● **Exercise**: Retype the listing below exactly, beginning at the line that contains "L0_gnn_bv: float32 [512]" and ending with its last line.

● **Source material**:
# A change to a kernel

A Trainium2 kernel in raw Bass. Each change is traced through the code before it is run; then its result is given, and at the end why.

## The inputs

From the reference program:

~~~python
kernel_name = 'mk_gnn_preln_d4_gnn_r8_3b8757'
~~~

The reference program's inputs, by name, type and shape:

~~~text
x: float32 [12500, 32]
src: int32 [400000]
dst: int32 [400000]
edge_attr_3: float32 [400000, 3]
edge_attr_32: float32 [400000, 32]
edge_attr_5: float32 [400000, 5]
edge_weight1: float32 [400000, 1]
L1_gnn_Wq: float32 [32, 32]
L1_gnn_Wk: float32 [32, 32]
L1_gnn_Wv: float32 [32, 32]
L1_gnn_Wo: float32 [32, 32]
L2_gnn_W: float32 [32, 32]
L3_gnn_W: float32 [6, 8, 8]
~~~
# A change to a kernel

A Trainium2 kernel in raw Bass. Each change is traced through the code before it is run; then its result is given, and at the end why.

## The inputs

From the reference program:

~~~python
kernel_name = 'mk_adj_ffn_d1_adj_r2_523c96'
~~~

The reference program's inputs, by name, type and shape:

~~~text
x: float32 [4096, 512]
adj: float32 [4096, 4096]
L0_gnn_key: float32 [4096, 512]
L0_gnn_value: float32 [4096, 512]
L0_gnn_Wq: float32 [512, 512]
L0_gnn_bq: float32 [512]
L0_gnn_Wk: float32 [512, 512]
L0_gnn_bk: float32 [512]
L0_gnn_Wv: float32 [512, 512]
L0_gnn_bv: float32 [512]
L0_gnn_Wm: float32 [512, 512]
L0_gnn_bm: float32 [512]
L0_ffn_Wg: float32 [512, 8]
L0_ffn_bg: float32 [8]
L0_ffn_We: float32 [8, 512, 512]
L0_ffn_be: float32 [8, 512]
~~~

● **Answer to this exercise**:
L0_gnn_bv: float32 [512]
L0_gnn_Wm: float32 [512, 512]
L0_gnn_bm: float32 [512]
L0_ffn_Wg: float32 [512, 8]
L0_ffn_bg: float32 [8]
L0_ffn_We: float32 [8, 512, 512]
L0_ffn_be: float32 [8, 512]
~~~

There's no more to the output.